Так, действие утопических романов «Новейшее путешествие» Левшина и «Сон Кидалов» Чулкова протекает почему-то на Луне, однако в обоих произведениях высмеивается интерес русских людей к западной науке (то есть, уточняет Аксенов, знаменитое советское «низкопоклонство перед Западом»), которую авторы считают антитезой православию204
.«Сильнейшая антизападная сатира была выражена в романе другого князя, Щербатова, — „Путешествие в землю Офирскую“. Здесь в аллегорической форме бросается обвинение главному „западнику“ Петру I, который выступил против „природы вещей“ и разрушил „древнюю добродетель, созданную величайшими людьми истории“.

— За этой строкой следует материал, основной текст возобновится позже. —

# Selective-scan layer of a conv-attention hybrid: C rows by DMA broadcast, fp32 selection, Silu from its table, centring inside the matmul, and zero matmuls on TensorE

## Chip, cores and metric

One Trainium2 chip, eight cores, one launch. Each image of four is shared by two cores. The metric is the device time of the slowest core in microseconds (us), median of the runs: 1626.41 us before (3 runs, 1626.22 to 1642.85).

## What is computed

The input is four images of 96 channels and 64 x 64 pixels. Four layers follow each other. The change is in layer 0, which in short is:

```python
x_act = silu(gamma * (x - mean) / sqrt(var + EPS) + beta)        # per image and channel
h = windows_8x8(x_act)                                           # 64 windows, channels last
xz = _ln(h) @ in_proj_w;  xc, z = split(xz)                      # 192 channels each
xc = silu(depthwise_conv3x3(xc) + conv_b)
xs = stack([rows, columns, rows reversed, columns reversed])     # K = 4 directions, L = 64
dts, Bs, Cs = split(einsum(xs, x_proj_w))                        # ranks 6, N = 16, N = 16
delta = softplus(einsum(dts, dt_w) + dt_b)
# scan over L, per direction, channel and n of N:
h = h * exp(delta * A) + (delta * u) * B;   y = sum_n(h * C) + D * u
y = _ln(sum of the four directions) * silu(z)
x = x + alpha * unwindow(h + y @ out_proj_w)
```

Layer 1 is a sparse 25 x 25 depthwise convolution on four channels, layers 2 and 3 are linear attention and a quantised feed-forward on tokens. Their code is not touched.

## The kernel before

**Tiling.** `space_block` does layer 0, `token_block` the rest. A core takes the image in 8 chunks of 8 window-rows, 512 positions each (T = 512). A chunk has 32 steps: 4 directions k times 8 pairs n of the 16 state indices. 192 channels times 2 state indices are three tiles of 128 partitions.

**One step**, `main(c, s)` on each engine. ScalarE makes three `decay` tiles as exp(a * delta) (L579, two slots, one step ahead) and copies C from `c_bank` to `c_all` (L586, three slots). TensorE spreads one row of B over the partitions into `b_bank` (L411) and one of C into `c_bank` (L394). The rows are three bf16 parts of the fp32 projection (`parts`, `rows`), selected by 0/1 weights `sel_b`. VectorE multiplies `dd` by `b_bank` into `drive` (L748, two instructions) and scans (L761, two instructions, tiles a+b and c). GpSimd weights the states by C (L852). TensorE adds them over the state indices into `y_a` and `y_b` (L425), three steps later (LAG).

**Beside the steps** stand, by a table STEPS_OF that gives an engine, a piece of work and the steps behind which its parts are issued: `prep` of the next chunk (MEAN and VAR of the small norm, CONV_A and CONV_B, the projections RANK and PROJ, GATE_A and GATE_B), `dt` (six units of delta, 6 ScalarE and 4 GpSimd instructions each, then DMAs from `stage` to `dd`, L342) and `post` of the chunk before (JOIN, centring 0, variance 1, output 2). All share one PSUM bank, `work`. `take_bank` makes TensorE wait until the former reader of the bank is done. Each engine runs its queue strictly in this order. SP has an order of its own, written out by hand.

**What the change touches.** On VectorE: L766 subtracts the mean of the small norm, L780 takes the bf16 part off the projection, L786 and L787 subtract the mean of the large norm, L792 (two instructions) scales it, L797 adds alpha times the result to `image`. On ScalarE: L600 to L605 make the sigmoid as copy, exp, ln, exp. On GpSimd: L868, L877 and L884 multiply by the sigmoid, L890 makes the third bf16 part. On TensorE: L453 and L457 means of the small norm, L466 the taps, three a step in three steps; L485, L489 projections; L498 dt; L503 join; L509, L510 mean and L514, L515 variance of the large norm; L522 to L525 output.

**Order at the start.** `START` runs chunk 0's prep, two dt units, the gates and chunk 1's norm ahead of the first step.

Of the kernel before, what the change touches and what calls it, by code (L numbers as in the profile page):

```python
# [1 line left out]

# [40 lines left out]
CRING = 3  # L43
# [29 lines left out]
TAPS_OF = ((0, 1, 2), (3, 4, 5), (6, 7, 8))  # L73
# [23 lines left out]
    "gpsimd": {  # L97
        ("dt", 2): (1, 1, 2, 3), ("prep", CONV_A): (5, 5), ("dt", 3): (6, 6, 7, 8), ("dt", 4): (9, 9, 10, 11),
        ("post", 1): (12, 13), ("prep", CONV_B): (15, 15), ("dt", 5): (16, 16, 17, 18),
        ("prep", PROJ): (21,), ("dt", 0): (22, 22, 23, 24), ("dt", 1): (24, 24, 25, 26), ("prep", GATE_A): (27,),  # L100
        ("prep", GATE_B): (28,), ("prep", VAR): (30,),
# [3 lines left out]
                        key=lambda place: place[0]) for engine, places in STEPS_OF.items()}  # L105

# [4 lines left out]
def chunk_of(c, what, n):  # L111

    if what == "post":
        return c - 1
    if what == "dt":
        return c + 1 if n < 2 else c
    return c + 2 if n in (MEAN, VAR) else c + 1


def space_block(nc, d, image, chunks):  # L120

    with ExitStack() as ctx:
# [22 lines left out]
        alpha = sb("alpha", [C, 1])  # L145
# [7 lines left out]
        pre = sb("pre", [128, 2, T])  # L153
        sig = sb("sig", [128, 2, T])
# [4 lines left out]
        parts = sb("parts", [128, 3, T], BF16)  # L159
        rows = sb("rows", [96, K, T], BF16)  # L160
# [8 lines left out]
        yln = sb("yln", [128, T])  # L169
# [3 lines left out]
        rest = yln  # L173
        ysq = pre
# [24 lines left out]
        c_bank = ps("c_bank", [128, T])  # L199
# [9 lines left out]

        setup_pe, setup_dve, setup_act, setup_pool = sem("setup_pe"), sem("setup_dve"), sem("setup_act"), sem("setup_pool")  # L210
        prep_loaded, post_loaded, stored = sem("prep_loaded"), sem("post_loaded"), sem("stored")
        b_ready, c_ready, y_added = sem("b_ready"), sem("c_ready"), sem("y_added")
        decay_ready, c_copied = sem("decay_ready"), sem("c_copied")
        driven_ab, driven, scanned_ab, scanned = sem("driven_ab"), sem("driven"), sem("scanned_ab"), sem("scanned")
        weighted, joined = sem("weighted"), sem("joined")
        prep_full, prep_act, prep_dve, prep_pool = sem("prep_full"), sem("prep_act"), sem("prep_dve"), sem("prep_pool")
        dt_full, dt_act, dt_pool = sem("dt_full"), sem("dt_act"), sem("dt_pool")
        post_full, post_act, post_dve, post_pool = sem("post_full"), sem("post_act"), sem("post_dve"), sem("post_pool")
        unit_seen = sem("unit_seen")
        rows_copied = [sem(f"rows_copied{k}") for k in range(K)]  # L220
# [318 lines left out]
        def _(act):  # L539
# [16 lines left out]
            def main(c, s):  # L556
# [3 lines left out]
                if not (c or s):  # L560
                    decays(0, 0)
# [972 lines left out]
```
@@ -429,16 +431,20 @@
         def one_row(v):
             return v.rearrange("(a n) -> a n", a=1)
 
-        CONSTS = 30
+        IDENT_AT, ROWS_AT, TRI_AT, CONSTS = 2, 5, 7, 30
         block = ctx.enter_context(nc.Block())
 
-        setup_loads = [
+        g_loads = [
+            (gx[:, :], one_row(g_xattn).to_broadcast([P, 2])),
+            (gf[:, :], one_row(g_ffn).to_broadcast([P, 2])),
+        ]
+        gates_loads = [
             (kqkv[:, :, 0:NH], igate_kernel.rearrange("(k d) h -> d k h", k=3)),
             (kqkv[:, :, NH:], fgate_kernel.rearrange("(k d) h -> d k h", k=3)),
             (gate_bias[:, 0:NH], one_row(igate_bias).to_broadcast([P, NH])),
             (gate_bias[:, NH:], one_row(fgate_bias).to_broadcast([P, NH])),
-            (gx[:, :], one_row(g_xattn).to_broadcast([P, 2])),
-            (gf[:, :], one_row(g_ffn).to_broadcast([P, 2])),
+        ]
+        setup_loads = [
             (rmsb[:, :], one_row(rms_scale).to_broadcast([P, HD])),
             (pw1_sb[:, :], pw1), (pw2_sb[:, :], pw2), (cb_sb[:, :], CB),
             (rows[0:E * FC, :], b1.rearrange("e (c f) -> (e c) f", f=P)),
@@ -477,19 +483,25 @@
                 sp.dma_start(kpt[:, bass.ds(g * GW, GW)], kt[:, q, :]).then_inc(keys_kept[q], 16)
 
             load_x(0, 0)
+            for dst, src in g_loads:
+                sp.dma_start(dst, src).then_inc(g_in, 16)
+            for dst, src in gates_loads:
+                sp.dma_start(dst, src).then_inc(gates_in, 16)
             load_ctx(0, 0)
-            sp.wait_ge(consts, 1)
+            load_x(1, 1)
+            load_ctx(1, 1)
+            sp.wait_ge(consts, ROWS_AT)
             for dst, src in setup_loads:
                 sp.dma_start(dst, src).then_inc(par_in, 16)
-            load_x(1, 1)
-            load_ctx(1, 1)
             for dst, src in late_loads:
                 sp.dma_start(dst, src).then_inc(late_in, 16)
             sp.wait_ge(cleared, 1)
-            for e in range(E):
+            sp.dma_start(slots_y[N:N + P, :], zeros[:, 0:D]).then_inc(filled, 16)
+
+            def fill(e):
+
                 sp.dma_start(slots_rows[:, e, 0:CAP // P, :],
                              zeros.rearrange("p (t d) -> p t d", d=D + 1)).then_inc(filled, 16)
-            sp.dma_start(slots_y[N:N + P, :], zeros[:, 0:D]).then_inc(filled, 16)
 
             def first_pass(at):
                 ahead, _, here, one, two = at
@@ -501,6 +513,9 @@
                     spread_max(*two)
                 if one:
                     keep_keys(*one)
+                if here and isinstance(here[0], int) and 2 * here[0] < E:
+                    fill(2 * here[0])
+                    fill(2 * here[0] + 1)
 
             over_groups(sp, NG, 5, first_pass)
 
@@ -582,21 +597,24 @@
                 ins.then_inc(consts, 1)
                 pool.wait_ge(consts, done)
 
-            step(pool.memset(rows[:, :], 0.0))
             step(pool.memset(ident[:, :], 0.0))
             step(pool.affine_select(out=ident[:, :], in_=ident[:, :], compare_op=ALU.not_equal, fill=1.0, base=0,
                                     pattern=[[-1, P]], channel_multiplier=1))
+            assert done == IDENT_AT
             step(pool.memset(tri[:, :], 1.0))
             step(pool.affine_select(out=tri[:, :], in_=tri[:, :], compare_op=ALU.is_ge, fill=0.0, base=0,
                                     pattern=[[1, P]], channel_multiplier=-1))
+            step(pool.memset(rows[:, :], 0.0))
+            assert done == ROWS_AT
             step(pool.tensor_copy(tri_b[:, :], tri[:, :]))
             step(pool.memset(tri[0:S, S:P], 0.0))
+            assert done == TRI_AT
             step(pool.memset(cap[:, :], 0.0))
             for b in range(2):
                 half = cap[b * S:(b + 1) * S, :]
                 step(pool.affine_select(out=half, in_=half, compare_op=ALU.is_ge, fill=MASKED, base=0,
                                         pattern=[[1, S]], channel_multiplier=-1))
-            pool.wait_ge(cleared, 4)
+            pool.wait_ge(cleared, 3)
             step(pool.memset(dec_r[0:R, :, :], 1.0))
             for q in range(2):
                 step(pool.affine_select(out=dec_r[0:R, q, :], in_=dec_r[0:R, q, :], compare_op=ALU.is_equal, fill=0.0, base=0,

С тех пор так и пошло в российской утопическо-сатирической литературе, то есть в сфере дворянских фантазмов. Если уж изображались западные страны, то назывались „Игноранцией“ или „Скотинией“, если же речь шла о славянской земле, то именовалась „Светонией“. Антизападничество входило в контекст актуальной идеологии определенной и очень влиятельной аристократической среды»205
.Конечно, не все так однозначно было в российской интеллектуальной элите конца XVIII — начала XIX вв., однако совершенно понятно, что 1812 год никак не добавил русским людям симпатии к Западу. Не пользовалась поддержкой дворянства и внешняя политика Александра I в эпоху Конгрессов, в которой видели забвение национальных интересов в угоду Англии и Австрии, как, например, во время Греческого восстания 1821 г.
М. О. Гершензон отмечал, что в свое время римляне, учившиеся у греков, не забывали их одновременно порицать. Так же в средние века поступали англичане и французы по отношению к своим учителям-итальянцам, а немцы критиковали своих учителей-французов. Точно так же русские люди «протестовали против западного просвещения тем сильнее, чем более приходилось проникаться им»206
.Ученичество плохо сочеталось с мироощущением русского общества после 1815 г.
Реставрация Бурбонов не сделала Европу счастливой и спокойной. Там продолжалась бурная модернизация со всеми своими достоинства и изъянами, с неизбежной пролетаризацией части населения, его борьбой за свои права и явлением социализма. Революции и революционеры никуда не исчезли.
Все это кипение жизни обходило Россию стороной, однако русские люди привыкли смотреть на Запад и необходимо должны были осмысливать происходящее там.
Критика европейских экономических порядков, которые еще не осознаются как капиталистические, но по факту являются таковыми, начинается у нас до прихода социализма.
С одной стороны, она часто сопрягалась с апологией крепостничества, а шире — с апологией российского статус-кво — по контрасту, от противного.